Table 1 shows that for a 19-tap filter with coefficient length of 16 bits, the proposed filter design offers an average reduction of $46.92 \%$ in BC over [15]. In a similar way, from Table 2, it can be observed that the proposed design of 31-tap filter with coefficient length of 16 bits allows average reduction of $48 \%$ in BC when compared to [15]. Table 3 provides simulation results of 31 -tap filter with 8 bit coefficient precision in comparison to [15]. From Table 3, it is evident that the BC of the proposed design is $18.65 \%$ less than that of [15]. From the Tables 2 and 3, we can notice that the average reduction in BC is decreasing with the coefficient precision.

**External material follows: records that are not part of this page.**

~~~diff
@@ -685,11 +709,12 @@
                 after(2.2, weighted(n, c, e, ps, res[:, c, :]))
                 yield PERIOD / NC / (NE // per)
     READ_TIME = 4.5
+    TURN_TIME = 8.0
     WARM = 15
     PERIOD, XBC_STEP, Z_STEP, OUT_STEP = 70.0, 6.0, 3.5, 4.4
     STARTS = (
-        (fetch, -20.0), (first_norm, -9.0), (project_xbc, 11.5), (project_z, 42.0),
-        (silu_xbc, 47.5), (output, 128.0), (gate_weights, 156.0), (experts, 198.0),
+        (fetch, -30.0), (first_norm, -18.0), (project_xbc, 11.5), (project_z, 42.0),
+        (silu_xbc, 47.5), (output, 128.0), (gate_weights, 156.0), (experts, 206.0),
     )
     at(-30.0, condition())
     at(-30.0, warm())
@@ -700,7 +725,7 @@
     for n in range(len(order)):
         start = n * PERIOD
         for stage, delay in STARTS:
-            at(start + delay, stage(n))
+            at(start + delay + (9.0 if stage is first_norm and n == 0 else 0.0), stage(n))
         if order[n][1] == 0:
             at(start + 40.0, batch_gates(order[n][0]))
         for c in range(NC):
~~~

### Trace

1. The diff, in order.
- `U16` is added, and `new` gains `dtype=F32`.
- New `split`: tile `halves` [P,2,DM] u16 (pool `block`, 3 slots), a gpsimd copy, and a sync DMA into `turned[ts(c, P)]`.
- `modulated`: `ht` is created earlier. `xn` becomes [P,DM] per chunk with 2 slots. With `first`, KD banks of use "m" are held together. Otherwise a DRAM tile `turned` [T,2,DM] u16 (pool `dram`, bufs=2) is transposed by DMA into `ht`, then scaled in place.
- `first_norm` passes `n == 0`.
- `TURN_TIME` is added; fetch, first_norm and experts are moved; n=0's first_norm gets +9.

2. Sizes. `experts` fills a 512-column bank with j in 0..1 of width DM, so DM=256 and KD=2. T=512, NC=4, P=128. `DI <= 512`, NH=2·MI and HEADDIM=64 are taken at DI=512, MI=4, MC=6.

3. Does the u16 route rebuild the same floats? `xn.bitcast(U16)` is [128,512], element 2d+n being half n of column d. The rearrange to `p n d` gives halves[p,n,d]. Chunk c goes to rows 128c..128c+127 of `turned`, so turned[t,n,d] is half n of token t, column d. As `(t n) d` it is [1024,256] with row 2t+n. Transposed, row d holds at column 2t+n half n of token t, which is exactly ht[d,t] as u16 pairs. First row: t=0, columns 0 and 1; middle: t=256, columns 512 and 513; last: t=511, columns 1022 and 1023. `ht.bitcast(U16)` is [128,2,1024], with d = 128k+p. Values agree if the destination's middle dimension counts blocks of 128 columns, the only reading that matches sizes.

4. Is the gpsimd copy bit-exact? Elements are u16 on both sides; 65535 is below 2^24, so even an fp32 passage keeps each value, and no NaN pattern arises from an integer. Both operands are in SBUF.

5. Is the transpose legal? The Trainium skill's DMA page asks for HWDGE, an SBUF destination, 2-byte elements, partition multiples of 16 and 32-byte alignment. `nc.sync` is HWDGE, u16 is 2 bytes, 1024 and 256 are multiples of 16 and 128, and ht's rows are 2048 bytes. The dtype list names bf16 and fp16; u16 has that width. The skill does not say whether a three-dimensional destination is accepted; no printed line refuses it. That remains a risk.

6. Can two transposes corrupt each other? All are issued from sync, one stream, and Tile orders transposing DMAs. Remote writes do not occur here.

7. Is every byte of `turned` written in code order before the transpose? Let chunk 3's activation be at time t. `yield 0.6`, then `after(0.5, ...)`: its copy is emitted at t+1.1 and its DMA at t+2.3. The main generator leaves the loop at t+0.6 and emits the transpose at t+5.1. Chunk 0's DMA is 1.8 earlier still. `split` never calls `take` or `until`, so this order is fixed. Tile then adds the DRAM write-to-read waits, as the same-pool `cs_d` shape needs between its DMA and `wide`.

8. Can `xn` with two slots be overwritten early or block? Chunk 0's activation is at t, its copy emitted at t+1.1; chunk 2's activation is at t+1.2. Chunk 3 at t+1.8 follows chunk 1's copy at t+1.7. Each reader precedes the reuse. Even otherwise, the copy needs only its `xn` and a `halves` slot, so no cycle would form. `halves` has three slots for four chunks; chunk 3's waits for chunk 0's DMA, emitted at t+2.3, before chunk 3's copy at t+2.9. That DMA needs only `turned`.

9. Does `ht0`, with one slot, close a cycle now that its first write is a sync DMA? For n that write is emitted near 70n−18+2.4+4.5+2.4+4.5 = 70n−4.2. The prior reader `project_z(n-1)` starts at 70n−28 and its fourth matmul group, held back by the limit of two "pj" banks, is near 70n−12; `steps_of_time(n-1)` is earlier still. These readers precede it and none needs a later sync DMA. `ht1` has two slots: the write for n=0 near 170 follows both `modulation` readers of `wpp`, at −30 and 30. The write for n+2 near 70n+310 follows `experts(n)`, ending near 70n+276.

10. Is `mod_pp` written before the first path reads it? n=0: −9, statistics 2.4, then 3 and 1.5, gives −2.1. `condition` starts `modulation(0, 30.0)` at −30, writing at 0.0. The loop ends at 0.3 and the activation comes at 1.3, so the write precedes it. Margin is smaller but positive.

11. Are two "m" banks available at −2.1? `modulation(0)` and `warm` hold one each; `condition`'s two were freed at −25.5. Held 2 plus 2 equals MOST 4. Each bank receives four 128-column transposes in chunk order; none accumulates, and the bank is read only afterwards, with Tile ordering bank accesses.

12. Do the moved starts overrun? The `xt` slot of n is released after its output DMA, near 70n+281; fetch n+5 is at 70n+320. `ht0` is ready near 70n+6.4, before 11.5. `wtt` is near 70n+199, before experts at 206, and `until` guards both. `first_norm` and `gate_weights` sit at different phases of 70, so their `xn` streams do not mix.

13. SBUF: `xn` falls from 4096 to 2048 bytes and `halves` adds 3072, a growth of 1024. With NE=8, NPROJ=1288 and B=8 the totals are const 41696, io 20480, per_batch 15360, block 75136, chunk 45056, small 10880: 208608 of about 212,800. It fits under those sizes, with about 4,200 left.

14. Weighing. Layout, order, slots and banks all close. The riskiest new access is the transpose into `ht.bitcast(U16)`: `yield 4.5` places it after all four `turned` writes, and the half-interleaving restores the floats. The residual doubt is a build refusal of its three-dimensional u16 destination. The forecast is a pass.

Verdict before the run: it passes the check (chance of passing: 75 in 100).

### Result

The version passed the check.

Table 1. Results of 19-tap filter design with coefficient precision of 16

| Pass band frequency $\left(\omega_{\mathrm{p}}\right)$, <br> Stop band frequency $\left(\omega_{\mathrm{s}}\right)$ | Filter design <br> BC $[15]$ | Nominal filter <br> BC | Proposed filter <br> BC | \%Reduction in <br> BC |
| :--- | :--- | :--- | :--- | :--- |
| $\omega_{\mathrm{p}}=0.1 \pi, \omega_{\mathrm{s}}=0.12 \pi$ | 128 | 142 | 48 | 62.50 |
| $\omega_{\mathrm{p}}=0.15 \pi, \omega_{\mathrm{s}}=0.2 \pi$ | 128 | 120 | 84 | 34.38 |
| $\omega_{\mathrm{p}}=0.2 \pi, \omega_{\mathrm{s}}=0.22 \pi$ | 125 | 127 | 69 | 44.80 |
| $\omega_{\mathrm{p}}=0.2 \pi, \omega_{\mathrm{s}}=0.3 \pi$ | 137 | 114 | 74 | 45.98 |

Table 2. Results of 31-tap filter design with coefficient precision of 16

| Pass band frequency $\left(\omega_{\mathrm{p}}\right)$, <br> Stop band frequency $\left(\omega_{\mathrm{s}}\right)$ | Filter design <br> BC $[15]$ | Nominal filter <br> BC | Proposed filter <br> BC | \%Reduction in <br> BC |
| :--- | :--- | :--- | :--- | :--- |
| $\omega_{\mathrm{p}}=0.1 \pi, \omega_{\mathrm{s}}=0.12 \pi$ | 180 | 185 | 89 | 50.55 |
| $\omega_{\mathrm{p}}=0.15 \pi, \omega_{\mathrm{s}}=0.2 \pi$ | 168 | 197 | 83 | 50.59 |
| $\omega_{\mathrm{p}}=0.2 \pi, \omega_{\mathrm{s}}=0.22 \pi$ | 194 | 207 | 91 | 53.09 |
| $\omega_{\mathrm{p}}=0.2 \pi, \omega_{\mathrm{s}}=0.3 \pi$ | 172 | 171 | 107 | 37.79 |

Similarly the results in Table 4 demonstrates that the proposed design of 17-tap filter with coefficient precision of 10 bits provides the average reduction in the BC by $29.62 \%$ when compared with [15].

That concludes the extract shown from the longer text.